Elle: Father, Раковый корпус легко читается, очень мне нравится! У меня так часто было- нравится тот автор, которого читаю в данный момент, особенно из классики.

Father: Elle Лесков для меня всегда легко читается, а вот с Солженициным не сложилось у меня, скорее всего моё предубеждение к нему

Мрия: Спасибо за такой чудесный раздел. А как вам Островский? Мне передадут в подарок 12 томов. Бывает, что годами не читаешь что-то и вдруг случайно перечитываешь зново. Так было сейчас. Наткнулась на слова "- Дура, дура! - заговорил он. - Куда летишь? Дура! Дура! - Он приподнялся и своими толстыми пальцами стал отгонять бабочек. - Сгоришь, дурочка, вот сюда лети, места много, - приговаривал он нежным голосом, стараясь своими толстыми пальцами учтиво поймать ее за крылышки и выпустить. - Сама себя губишь, а я тебя жалею". Вот эти. Лескова "Леди Макбет Мценского уезда" не могу назвать легким.

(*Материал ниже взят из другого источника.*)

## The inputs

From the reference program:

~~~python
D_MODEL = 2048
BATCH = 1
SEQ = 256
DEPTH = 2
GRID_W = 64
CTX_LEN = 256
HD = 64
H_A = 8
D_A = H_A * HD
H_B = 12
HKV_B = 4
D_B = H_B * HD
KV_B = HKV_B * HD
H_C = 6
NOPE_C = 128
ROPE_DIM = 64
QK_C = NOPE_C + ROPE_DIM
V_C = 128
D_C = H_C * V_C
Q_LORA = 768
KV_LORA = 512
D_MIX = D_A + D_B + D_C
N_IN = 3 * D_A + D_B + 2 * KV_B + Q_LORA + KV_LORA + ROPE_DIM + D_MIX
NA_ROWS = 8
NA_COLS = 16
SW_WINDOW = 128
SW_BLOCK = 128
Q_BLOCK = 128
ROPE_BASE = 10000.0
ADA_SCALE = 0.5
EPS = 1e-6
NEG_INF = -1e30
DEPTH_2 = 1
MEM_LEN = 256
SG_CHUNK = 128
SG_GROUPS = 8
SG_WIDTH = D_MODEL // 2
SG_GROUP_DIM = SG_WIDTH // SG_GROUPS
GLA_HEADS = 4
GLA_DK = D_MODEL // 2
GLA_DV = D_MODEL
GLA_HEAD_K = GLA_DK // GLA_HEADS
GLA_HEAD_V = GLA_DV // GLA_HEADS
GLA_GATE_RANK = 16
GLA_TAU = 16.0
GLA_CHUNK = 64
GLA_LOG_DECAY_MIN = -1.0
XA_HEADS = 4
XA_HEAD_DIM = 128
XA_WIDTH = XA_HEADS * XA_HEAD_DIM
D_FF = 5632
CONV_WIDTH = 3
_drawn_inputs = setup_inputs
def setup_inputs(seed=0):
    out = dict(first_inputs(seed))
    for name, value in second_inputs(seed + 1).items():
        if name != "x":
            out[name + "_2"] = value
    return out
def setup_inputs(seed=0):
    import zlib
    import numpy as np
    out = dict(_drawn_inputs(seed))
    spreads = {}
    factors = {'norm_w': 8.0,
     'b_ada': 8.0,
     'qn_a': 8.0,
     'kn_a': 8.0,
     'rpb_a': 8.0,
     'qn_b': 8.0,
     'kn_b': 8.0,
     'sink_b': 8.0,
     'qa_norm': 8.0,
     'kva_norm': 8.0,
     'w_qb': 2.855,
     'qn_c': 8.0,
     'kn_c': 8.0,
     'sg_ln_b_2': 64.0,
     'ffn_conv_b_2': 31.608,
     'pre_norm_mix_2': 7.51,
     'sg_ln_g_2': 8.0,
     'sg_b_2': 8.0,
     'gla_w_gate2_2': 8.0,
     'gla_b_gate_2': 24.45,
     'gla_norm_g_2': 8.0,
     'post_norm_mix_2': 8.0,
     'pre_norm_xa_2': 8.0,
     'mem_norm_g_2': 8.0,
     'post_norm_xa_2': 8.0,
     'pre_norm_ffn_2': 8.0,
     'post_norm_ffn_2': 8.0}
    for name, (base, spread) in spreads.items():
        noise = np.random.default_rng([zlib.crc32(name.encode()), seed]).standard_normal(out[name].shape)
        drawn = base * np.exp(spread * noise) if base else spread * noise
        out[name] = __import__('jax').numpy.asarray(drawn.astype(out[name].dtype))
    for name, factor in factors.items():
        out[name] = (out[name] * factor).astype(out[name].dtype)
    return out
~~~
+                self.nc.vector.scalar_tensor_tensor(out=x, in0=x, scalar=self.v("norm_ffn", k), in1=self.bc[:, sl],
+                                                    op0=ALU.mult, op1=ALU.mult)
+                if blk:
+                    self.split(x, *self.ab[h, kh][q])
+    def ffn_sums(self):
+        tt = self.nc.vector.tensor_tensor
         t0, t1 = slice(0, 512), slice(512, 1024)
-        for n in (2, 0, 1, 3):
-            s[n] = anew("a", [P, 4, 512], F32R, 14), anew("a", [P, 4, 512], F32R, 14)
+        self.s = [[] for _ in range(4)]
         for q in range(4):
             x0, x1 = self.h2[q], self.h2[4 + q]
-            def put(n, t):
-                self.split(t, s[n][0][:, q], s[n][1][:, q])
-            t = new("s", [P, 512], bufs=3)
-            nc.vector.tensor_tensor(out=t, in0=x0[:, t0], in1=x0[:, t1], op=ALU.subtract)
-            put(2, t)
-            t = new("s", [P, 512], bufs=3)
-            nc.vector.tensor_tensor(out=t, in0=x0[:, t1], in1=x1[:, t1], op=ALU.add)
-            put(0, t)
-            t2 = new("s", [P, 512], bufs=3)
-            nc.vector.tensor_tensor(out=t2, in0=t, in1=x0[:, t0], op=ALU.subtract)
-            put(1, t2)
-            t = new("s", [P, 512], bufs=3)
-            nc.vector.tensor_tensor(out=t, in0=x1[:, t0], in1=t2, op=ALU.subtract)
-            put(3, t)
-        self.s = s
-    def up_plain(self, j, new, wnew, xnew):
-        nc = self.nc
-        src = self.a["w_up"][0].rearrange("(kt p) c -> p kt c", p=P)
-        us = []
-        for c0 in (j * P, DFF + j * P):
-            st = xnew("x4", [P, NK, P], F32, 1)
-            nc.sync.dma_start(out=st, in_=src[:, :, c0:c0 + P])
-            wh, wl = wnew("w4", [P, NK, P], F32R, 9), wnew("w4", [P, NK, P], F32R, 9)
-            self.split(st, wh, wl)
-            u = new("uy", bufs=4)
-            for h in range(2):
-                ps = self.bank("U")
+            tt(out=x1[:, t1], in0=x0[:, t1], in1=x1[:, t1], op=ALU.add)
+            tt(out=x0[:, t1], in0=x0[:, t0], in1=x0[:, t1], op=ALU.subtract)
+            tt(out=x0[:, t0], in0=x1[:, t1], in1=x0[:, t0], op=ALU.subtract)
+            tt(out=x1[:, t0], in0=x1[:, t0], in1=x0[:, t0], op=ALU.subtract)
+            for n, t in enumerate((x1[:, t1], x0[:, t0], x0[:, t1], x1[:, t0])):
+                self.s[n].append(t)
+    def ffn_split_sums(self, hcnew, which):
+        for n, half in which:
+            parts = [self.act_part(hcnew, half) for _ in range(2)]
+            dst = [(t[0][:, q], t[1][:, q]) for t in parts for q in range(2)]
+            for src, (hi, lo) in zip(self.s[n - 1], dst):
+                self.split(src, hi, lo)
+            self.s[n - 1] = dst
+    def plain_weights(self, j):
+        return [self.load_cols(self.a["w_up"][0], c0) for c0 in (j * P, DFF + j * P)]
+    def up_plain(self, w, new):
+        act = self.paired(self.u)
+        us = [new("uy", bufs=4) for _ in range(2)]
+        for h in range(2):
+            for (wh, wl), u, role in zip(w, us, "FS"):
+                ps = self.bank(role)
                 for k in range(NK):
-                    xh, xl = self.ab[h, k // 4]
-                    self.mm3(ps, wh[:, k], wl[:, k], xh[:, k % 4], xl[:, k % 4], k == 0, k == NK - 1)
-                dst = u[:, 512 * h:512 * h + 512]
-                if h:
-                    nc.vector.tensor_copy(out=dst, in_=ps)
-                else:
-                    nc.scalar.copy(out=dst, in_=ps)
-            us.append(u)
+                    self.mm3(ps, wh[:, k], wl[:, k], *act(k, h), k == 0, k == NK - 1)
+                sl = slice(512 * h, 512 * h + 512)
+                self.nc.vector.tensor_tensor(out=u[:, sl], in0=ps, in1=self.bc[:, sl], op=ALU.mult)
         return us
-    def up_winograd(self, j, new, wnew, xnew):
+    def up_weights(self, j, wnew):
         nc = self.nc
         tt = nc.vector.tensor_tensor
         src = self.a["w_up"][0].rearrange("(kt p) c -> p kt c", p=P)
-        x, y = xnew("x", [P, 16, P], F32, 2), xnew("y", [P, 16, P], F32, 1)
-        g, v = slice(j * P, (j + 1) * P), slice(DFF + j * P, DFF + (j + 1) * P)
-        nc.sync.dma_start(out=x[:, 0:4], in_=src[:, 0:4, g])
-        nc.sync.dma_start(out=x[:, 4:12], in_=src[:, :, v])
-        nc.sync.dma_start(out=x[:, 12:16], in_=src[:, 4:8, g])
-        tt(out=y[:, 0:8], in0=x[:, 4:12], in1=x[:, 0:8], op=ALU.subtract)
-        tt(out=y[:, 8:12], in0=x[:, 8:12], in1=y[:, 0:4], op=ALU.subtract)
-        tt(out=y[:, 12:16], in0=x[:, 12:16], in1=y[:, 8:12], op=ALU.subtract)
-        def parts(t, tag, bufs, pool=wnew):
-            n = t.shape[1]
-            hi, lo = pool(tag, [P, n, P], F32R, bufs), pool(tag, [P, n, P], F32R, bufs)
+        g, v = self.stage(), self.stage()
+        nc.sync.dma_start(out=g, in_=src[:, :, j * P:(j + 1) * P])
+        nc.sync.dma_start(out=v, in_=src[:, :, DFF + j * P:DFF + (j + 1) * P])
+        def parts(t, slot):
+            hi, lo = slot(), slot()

Father: Мрия В произведениях всех отечественных писателей-классиков, можно найти отражение нас, нашей жизни и взаимоотношений

Наташа: Вот нашла какой сайт, рассказы Лескова http://www.bibliotekar.ru/rusLeskov/2.htm

Никамута: Спасибо Наташа за ссылку. Лесков удивительно русский писатель

vazonov11: Читал Лескова, мне понравилось. но (имхо) не уровень основных русских классиков.